16th chancellor of the University of Mississippi
- In office June 15, 2009 – June 15, 2015
- Preceded by: Robert Khayat
- Succeeded by: Jeffrey Vitter

Personal details
- Born: March 19, 1949 (age 77) Morton, Mississippi, U.S.
- Spouse: Lydia Jones
- Children: 2 adult
- Alma mater: Mississippi College (Bachelor's degree); University of Mississippi Medical Center (Medical degree)
- Profession: Medical Doctor, University President
- Salary: $446,775/year (half comes from private funds)

= Daniel Jones (chancellor) =

Chancellor of the University of Mississippi

Daniel Wayne Jones (born March 19, 1949) served as the 16th chancellor of the University of Mississippi. He was appointed June 15, 2009, after Robert Khayat announced his retirement from the post on January 6, 2009.

Jones was formerly the vice chancellor for health affairs, the dean of the school of medicine and the Herbert G. Langford Professor of Medicine—all three at the University of Mississippi Medical Center. He was the national president of the American Heart Association for the 2007–2008 year.

==Education==
Born in Morton, Mississippi, Jones earned a bachelor's degree in chemistry from Mississippi College in 1971 and his M.D. from University of Mississippi Medical Center.

==Career==
Jones began in private practice in Laurel, Mississippi in 1978. He moved to Pusan, Korea in 1985 as a medical missionary, where he was the director of the community health department and hypertension clinic at the Wallace Memorial Baptist Hospital. He joined the faculty of the University of Mississippi Medical Center in 1992.

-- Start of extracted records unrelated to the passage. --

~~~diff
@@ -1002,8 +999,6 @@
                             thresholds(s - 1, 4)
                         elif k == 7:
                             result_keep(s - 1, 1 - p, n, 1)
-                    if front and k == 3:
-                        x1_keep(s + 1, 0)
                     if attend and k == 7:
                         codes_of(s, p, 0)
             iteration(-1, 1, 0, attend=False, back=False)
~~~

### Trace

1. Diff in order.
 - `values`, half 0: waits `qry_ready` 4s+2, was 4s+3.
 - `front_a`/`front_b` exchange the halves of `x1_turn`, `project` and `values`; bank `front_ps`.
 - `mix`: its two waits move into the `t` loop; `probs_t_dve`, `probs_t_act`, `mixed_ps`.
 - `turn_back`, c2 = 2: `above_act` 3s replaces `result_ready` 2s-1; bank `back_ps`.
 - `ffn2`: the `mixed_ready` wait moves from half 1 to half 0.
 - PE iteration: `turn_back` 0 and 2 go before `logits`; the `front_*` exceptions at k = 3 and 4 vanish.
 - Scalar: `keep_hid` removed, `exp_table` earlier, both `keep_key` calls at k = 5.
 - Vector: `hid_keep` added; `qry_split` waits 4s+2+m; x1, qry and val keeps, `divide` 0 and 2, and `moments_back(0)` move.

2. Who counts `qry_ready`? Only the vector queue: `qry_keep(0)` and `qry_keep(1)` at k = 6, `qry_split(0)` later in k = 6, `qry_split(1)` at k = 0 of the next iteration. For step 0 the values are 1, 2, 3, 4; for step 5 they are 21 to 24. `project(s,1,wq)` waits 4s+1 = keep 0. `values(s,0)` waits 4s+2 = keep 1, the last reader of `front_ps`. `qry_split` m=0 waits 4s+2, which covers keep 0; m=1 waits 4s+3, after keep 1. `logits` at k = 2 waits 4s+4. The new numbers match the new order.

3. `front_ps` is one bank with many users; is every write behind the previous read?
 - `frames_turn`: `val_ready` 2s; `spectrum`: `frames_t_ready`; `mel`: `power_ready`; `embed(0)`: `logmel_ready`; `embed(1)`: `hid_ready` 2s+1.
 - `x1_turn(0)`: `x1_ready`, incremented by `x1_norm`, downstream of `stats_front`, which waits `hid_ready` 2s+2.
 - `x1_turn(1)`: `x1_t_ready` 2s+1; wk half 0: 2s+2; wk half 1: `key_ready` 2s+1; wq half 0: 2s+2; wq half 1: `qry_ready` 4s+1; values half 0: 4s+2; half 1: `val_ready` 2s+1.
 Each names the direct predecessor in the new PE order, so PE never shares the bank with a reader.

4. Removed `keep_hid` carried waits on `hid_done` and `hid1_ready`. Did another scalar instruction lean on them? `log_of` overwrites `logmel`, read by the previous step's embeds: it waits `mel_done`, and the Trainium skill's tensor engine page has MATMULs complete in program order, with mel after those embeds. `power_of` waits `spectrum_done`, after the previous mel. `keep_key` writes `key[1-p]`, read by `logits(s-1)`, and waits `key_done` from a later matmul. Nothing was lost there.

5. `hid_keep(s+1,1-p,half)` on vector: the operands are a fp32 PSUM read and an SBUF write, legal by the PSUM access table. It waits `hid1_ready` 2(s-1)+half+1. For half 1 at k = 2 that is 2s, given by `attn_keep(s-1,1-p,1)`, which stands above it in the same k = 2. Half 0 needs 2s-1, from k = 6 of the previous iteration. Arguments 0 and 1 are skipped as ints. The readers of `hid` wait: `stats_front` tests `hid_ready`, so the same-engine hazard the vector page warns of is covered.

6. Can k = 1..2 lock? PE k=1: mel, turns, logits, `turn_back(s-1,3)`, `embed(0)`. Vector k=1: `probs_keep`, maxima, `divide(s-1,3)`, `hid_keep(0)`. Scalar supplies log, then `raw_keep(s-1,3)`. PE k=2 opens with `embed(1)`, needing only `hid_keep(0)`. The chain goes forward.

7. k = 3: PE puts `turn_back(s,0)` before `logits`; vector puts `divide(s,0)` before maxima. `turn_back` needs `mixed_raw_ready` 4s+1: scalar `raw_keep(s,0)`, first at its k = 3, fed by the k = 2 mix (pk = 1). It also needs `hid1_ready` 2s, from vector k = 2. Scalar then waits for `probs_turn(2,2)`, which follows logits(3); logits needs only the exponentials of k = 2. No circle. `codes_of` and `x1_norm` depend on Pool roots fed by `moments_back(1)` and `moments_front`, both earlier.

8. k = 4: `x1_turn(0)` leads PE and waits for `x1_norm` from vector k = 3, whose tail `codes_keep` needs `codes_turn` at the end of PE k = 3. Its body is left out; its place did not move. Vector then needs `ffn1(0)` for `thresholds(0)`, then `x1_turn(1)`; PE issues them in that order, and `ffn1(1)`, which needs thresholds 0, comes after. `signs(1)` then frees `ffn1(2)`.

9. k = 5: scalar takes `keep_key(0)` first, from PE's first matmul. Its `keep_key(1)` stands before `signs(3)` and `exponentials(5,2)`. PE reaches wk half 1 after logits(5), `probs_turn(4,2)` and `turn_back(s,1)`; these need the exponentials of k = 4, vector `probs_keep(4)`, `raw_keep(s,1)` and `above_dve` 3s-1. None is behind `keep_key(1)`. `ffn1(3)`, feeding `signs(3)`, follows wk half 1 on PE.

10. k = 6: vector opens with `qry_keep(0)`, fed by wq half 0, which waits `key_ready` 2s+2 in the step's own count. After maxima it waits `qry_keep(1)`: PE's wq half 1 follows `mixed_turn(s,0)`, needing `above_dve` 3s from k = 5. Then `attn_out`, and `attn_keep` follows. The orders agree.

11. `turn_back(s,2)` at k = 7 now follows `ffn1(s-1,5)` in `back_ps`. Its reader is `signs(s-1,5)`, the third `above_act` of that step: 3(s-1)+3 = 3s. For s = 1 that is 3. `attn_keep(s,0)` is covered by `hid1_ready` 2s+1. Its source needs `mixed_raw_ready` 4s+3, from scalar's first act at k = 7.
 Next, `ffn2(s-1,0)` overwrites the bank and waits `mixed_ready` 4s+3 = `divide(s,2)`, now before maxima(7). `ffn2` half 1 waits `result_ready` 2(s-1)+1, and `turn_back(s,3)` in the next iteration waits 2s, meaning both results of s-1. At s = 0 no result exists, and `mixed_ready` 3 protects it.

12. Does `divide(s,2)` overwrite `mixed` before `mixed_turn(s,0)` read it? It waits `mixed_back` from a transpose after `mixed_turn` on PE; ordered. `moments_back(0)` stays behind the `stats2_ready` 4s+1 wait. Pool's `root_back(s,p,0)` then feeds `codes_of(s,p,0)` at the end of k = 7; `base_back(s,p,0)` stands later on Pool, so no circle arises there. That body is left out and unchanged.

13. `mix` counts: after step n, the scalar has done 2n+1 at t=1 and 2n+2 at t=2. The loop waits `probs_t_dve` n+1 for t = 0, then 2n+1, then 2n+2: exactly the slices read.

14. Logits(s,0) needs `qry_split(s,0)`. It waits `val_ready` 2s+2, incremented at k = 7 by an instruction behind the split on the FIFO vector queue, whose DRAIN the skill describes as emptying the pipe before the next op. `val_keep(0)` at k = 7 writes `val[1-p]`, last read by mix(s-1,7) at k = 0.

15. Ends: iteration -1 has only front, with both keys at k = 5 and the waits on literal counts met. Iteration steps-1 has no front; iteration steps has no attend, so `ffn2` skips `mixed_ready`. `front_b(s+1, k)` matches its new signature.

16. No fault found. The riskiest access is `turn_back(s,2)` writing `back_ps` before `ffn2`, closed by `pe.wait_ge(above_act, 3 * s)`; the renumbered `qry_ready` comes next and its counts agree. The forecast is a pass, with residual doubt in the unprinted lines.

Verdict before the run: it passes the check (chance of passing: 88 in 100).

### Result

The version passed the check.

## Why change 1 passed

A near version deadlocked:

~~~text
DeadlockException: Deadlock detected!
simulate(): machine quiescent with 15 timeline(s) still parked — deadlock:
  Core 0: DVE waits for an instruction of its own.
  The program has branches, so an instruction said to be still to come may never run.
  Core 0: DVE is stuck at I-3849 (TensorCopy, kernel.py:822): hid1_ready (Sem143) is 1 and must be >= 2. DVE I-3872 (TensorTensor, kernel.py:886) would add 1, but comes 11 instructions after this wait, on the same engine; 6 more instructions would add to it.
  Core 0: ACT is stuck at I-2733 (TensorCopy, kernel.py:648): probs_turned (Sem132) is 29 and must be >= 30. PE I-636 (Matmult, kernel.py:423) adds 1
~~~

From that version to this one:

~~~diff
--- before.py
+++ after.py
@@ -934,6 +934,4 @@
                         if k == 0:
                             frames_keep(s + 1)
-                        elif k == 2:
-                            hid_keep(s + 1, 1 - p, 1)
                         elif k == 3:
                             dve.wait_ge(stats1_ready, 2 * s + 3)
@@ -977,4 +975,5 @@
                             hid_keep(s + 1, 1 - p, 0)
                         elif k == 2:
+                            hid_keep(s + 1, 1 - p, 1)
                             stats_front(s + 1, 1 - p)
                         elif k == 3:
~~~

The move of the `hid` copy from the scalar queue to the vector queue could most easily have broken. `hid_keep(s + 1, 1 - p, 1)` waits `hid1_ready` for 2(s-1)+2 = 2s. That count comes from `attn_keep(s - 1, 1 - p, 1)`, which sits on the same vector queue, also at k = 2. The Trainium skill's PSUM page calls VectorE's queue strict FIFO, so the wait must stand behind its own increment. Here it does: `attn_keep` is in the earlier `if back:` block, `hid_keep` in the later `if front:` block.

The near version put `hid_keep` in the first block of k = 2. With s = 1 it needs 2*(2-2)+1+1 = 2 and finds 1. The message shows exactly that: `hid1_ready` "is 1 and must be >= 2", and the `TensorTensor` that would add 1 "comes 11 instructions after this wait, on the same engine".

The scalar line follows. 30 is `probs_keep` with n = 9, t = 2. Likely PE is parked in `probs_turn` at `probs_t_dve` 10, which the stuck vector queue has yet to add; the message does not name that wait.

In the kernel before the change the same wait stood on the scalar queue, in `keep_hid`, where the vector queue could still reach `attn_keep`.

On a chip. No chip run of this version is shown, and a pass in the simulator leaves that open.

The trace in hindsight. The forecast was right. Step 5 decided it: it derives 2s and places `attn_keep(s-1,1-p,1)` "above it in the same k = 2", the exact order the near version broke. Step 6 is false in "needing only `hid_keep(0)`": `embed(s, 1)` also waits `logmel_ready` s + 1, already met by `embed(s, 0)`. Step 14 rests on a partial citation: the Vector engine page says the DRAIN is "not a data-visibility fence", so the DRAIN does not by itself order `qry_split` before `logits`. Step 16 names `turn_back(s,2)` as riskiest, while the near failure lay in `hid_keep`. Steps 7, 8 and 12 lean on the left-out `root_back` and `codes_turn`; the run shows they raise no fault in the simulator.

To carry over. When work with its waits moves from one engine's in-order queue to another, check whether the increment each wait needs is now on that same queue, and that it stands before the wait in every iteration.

Jones, a designated specialist in clinical hypertension under the American Society of Hypertension, is certified by the American Board of Internal Medicine and a fellow of the American College of Physicians. He serves on the board of directors of Global Resource Services, which provides professional consultation to East Asian nations in the areas of advocacy, humanitarian aid, development and education.

Jones is the co-author of the book titled Hypertension Pearls, published in 2004.

===Chancellor of the University of Mississippi===
Jones was appointed chancellor of the University of Mississippi on July 1, 2009, after serving in several positions at the University of Mississippi Medical Center in Jackson, including CEO of the medical center for six years. His tenure as chancellor is marked by the highest enrollment to-date at the university, with over 23,000 students enrolled for the fall 2014 semester, and endowments over $100 million for three years running (2012-2014). Under his leadership, the university has worked to be more inclusive through the development of a vice-chancellor for diversity and inclusion, while Jones has publicly denounced hate speech on campus. His chancellorship is also marked by continued image changes to the university begun by his predecessor, Robert Khayat, including the appointment of a new mascot, banning of the playing of "From Dixie with Love" and a change in the official use of 'Ole Miss', now relegated to athletics.

==Personal life==
Jones was born in Morton, Mississippi, and grew up in Vicksburg, Mississippi.

Jones is married to Lydia and they have two adult children.